#### TASK TO CARRY OUT:
Work out how many lines in the records contain the word "page", and give that number alone.

#### PROVIDED INFORMATION:
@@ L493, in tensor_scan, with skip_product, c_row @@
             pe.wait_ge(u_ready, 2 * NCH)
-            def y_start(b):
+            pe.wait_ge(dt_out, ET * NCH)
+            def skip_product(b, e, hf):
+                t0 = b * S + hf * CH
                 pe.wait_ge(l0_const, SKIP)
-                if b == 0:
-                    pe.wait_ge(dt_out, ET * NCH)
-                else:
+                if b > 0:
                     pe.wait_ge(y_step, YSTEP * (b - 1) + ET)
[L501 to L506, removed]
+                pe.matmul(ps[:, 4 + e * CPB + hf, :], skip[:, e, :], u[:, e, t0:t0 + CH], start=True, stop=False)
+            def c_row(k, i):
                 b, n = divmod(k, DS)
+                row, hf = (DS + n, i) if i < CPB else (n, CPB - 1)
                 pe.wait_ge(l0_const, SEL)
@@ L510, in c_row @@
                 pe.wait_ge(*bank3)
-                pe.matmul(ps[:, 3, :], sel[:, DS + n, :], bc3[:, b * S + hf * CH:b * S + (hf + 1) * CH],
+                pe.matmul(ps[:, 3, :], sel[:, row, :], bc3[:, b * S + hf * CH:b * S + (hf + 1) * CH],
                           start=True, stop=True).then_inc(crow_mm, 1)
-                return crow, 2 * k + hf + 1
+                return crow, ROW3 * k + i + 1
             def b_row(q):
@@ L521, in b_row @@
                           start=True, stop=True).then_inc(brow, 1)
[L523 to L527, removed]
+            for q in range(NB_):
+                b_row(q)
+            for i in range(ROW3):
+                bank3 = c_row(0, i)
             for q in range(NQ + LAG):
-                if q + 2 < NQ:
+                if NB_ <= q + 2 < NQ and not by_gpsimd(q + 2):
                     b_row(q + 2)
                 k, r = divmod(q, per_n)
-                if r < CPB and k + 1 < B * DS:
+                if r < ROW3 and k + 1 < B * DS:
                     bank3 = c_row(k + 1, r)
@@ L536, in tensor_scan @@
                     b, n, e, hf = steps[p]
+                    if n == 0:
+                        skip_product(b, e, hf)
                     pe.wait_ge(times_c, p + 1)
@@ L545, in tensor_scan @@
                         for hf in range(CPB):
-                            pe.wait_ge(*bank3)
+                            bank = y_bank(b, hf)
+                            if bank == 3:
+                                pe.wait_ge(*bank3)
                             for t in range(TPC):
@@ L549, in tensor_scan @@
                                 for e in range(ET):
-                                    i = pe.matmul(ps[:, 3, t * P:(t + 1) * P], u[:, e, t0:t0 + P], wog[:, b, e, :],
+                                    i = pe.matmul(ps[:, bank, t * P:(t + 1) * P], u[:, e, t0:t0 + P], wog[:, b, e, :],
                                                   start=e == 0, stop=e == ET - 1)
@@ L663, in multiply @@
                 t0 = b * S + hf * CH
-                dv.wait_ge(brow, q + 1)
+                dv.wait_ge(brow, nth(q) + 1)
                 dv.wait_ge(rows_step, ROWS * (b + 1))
---
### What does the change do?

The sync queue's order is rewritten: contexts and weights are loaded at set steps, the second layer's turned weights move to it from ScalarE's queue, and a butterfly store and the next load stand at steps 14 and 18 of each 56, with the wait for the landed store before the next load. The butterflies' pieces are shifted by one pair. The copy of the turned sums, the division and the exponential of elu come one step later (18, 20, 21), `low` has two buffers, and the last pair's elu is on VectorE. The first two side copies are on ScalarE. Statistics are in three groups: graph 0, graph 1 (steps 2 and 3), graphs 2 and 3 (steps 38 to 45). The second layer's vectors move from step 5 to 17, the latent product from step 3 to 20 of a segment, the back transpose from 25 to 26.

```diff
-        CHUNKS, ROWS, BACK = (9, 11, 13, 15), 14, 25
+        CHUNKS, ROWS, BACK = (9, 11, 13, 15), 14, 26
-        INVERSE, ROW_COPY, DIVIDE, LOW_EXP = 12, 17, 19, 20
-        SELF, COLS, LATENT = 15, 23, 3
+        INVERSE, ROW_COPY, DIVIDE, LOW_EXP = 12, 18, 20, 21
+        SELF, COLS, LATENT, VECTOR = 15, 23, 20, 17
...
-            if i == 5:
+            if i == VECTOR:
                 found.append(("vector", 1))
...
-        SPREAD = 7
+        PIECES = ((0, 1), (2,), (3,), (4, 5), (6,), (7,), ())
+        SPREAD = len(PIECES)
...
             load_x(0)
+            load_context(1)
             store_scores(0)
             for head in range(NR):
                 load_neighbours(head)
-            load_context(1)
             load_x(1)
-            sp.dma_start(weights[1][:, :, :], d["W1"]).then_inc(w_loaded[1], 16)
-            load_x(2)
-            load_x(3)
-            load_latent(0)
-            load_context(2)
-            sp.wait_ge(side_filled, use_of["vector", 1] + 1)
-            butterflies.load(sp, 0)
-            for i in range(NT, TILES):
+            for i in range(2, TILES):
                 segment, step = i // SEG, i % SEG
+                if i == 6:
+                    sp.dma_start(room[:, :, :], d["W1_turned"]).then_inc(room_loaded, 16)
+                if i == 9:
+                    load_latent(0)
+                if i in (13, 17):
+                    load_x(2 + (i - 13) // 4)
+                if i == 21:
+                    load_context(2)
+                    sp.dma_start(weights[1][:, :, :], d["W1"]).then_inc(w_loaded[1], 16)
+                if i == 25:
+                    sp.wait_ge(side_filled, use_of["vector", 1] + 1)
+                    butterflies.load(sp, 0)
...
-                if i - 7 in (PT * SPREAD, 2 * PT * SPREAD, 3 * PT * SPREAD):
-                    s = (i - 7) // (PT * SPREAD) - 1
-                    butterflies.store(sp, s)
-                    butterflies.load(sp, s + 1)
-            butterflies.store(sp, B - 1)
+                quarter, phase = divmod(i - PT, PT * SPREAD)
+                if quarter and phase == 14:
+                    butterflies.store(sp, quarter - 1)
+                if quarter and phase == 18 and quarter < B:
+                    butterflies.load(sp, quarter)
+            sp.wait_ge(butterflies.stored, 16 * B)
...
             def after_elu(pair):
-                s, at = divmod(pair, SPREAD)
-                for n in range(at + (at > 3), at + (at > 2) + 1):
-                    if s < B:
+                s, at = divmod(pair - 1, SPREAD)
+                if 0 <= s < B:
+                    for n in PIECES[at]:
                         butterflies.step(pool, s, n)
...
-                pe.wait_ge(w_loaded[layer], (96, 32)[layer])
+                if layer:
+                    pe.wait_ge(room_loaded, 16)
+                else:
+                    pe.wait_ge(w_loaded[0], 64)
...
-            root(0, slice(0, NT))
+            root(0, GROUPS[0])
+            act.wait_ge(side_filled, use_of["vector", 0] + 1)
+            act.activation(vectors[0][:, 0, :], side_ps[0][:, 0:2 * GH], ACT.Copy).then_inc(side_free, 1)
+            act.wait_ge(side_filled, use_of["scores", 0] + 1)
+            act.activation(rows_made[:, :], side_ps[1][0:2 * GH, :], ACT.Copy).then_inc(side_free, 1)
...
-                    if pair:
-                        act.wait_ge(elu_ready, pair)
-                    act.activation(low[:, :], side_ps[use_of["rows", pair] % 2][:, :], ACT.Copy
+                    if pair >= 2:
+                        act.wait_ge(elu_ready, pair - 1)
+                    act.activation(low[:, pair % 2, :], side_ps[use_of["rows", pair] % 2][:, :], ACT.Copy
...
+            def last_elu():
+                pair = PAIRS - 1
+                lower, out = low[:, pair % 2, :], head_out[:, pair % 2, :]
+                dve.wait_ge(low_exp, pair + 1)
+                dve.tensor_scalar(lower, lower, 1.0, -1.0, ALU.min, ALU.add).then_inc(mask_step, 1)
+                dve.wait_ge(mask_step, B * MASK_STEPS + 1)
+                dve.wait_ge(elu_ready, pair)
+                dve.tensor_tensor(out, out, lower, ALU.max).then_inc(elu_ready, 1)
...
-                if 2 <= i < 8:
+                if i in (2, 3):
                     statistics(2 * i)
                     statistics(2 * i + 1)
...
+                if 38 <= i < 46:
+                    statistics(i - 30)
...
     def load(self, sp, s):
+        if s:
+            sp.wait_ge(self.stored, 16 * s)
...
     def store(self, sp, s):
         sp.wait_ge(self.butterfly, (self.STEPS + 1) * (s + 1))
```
==
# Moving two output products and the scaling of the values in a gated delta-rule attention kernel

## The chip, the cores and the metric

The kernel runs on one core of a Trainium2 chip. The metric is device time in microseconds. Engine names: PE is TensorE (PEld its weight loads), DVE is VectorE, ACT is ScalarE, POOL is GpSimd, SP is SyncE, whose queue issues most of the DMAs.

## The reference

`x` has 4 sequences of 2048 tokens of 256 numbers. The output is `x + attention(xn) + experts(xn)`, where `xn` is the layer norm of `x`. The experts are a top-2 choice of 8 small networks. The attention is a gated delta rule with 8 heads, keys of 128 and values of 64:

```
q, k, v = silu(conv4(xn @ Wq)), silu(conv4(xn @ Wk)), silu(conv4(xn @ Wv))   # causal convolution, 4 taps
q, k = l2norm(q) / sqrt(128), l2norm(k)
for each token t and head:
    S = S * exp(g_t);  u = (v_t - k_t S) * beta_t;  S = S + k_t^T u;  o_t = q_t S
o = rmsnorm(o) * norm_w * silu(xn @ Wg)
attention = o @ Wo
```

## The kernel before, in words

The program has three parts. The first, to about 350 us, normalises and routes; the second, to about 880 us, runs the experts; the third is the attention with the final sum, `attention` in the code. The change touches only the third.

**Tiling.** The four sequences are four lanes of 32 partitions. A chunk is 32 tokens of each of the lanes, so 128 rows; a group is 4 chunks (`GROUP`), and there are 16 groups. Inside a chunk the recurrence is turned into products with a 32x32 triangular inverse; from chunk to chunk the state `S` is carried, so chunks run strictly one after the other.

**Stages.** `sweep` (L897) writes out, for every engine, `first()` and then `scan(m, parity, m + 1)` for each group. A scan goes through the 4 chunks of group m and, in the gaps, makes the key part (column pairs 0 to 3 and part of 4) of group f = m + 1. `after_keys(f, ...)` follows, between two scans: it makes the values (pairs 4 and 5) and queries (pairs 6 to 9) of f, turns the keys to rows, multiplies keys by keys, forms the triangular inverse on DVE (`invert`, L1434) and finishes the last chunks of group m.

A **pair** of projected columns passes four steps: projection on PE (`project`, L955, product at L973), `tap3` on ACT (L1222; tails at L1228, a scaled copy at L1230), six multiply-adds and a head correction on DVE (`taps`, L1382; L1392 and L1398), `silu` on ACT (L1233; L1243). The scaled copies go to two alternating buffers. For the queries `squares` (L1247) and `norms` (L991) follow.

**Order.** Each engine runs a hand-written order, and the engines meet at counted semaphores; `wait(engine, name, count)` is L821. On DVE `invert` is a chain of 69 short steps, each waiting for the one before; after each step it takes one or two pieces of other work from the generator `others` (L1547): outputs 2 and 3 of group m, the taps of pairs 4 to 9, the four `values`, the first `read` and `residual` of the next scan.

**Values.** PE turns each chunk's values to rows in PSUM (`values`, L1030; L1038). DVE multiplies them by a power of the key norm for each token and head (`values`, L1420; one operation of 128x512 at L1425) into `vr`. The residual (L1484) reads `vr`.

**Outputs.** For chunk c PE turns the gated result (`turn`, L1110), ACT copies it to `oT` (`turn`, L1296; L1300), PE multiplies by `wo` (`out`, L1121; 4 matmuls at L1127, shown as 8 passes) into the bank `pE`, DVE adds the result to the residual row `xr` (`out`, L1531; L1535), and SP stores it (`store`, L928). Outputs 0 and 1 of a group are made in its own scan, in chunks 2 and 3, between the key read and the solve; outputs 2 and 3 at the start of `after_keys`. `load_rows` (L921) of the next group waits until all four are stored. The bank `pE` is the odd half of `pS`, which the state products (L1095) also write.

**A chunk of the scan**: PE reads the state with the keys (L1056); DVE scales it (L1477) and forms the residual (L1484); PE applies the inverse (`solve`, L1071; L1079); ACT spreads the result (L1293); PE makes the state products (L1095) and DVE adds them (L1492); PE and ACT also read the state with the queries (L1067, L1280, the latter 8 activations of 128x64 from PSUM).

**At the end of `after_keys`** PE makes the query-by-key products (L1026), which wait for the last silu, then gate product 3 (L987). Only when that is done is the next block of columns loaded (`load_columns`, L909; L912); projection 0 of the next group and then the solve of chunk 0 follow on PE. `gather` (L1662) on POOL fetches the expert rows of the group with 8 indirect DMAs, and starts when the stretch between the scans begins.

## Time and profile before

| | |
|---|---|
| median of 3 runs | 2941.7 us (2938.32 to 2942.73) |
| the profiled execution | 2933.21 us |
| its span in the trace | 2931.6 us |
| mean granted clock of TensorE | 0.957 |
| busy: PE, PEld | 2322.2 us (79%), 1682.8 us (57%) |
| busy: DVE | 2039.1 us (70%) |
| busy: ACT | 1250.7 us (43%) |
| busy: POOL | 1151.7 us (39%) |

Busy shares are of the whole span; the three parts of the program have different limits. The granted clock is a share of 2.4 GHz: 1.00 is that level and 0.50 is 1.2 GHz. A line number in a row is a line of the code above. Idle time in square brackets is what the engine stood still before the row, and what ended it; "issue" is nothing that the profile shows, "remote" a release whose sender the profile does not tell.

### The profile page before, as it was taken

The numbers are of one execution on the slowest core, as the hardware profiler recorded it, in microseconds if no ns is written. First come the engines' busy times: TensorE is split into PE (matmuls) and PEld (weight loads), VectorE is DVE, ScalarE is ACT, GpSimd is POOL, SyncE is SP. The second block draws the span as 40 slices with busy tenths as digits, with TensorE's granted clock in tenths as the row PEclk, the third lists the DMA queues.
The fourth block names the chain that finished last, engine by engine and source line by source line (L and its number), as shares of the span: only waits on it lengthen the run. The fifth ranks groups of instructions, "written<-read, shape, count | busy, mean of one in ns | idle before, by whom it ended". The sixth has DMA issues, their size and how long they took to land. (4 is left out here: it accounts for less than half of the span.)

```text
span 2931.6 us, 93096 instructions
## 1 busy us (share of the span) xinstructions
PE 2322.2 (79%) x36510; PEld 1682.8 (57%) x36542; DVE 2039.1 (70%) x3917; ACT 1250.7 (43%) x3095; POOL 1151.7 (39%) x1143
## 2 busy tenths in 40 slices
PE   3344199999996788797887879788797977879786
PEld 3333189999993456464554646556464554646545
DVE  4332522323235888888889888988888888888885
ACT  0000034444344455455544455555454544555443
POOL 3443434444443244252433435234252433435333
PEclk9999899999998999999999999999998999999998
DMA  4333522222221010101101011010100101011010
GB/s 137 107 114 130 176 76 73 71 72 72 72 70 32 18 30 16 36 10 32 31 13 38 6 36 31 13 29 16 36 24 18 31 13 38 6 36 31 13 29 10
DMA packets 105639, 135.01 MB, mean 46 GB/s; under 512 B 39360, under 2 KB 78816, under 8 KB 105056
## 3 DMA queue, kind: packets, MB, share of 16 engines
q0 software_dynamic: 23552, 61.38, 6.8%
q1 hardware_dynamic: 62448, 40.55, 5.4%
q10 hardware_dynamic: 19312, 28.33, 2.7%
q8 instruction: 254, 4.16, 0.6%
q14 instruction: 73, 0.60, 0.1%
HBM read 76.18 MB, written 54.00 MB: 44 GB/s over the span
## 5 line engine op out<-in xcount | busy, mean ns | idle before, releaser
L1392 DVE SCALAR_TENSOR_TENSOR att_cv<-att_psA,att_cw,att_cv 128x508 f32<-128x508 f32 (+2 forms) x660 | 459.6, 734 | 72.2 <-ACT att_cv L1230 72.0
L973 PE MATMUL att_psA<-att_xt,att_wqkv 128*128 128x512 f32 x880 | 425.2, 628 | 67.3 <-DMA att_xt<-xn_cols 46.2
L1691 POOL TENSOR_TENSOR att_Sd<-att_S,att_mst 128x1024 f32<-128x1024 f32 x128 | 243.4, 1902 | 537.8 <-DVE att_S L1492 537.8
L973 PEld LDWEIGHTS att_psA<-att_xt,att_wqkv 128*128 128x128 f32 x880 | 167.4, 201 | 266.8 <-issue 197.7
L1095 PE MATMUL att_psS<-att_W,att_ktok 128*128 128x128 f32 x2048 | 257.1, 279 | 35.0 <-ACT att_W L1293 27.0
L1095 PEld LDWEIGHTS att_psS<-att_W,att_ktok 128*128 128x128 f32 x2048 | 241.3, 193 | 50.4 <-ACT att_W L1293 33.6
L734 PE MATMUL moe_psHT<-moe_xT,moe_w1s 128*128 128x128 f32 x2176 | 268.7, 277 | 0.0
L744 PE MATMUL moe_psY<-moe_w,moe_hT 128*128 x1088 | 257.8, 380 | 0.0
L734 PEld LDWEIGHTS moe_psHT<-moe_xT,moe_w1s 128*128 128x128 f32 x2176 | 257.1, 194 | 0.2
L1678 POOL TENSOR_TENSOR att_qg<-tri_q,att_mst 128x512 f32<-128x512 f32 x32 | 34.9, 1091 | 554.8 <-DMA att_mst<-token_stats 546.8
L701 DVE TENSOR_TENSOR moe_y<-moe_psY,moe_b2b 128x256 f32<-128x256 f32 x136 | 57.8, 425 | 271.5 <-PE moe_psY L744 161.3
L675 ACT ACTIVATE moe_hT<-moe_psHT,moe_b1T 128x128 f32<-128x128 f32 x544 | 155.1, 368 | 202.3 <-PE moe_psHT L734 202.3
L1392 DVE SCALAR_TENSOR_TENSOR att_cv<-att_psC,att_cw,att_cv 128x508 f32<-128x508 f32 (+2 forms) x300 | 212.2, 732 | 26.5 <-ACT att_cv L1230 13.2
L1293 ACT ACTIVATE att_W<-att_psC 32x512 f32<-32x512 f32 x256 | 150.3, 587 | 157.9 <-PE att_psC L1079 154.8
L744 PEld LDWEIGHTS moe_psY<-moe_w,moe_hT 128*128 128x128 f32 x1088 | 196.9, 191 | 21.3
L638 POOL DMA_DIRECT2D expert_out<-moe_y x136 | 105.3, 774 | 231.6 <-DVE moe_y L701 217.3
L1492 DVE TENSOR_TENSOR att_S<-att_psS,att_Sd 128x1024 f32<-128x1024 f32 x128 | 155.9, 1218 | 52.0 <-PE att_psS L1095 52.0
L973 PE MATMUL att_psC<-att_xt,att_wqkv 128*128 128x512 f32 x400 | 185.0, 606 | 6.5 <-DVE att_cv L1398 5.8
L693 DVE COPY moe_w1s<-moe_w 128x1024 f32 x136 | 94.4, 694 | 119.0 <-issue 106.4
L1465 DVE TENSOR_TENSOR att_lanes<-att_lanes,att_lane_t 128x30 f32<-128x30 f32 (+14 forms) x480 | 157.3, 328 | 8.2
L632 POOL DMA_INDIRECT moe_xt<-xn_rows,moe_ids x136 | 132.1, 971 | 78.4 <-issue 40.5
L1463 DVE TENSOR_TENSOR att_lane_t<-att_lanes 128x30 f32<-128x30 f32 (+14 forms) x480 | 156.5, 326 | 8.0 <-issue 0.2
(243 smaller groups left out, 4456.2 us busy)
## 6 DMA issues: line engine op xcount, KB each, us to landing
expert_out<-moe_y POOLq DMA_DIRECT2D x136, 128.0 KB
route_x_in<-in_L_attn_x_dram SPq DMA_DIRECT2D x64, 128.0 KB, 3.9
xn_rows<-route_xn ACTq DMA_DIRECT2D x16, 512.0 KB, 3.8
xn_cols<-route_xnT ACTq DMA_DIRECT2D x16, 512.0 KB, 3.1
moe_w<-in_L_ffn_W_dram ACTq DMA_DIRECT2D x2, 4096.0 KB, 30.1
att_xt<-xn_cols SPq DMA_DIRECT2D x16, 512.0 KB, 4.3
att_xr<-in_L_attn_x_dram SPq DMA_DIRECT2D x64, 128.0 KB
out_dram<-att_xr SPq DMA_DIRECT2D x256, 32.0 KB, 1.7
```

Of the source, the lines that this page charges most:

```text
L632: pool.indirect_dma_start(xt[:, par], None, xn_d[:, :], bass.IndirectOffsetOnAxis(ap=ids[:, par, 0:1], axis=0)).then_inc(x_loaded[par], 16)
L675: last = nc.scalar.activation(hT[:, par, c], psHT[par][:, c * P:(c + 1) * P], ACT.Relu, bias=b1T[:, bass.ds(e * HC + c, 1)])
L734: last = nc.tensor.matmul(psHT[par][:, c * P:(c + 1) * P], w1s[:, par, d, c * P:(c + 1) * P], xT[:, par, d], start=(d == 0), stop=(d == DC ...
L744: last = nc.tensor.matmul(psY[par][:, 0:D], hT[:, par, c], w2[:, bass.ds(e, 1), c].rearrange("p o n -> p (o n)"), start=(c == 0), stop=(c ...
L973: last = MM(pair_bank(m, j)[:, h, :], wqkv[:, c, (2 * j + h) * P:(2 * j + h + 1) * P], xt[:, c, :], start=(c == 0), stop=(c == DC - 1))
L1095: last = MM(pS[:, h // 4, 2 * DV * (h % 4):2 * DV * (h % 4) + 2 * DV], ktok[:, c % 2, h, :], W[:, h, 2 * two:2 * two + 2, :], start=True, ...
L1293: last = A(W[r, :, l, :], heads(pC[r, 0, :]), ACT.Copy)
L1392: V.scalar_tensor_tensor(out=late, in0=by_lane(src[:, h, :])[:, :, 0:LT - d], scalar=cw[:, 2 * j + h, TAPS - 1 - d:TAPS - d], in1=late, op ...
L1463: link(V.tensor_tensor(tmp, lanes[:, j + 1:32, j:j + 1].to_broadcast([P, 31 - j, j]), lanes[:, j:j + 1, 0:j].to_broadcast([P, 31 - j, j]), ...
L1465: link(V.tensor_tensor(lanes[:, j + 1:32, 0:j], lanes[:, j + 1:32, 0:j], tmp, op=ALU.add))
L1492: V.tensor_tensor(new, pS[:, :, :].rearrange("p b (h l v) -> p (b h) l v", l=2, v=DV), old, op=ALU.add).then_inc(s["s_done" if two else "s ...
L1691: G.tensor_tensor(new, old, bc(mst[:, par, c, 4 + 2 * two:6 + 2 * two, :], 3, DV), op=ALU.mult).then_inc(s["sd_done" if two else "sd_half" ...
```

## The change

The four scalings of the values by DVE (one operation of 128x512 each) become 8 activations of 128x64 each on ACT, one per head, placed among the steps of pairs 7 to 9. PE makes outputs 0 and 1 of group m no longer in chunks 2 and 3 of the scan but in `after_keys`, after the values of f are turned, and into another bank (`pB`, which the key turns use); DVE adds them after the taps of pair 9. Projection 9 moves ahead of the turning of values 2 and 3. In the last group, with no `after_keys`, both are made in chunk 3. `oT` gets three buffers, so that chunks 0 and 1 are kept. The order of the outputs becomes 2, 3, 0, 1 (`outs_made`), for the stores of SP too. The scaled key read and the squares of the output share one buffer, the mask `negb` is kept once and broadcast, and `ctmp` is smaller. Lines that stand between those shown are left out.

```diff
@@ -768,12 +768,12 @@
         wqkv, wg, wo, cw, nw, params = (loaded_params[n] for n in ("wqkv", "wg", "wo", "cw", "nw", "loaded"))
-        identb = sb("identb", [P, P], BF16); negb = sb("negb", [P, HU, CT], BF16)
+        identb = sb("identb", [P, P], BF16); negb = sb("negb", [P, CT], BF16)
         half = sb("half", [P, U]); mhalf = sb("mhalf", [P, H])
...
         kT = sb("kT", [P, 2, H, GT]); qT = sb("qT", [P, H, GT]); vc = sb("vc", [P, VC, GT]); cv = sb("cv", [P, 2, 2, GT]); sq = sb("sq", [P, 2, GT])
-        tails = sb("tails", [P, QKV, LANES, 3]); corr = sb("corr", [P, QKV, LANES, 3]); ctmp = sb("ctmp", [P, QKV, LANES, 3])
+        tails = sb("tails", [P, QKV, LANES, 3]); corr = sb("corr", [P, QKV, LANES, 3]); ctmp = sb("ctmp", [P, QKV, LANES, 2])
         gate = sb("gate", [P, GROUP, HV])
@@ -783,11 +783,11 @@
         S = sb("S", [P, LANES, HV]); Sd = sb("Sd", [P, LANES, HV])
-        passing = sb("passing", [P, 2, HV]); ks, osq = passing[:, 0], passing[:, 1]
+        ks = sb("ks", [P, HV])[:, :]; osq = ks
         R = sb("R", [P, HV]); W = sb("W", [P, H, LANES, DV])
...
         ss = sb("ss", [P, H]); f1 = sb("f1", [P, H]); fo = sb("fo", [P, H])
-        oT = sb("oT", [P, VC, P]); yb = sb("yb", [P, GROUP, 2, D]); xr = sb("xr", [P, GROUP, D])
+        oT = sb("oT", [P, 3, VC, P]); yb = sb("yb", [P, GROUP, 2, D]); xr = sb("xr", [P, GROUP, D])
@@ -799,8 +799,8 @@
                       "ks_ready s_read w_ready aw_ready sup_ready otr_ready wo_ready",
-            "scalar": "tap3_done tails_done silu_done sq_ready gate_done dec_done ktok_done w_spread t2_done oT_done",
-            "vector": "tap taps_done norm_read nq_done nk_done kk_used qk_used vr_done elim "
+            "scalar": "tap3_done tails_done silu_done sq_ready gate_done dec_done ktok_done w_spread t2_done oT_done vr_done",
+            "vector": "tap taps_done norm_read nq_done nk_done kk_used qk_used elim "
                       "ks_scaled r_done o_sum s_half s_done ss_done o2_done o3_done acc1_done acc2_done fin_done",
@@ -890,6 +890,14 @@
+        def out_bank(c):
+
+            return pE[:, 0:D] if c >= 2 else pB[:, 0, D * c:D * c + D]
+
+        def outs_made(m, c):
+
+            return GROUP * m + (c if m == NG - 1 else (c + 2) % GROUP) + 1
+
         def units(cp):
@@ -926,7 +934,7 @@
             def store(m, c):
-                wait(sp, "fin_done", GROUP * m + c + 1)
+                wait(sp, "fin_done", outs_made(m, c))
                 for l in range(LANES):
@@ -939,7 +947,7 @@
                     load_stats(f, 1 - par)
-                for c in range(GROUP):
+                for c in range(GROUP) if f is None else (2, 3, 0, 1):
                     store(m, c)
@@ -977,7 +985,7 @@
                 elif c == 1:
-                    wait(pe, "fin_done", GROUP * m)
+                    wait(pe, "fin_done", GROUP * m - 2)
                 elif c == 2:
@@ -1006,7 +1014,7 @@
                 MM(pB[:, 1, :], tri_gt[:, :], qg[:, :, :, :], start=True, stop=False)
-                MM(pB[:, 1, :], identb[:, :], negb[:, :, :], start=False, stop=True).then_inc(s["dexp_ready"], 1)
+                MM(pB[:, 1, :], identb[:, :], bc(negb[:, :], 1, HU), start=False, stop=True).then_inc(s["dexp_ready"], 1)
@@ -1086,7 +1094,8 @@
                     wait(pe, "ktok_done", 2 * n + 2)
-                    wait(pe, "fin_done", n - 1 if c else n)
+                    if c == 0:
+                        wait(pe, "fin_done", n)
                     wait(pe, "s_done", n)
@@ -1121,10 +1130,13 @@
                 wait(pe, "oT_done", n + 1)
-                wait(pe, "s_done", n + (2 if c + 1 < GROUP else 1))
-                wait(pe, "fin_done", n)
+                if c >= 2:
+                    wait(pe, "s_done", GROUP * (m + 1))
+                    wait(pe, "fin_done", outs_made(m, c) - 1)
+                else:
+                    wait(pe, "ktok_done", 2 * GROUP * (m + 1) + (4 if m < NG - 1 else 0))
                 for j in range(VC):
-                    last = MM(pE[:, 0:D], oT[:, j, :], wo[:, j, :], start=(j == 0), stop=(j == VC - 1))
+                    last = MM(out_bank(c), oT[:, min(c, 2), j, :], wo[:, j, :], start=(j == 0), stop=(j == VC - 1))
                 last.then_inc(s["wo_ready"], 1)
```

#### WRITTEN ANSWER:
2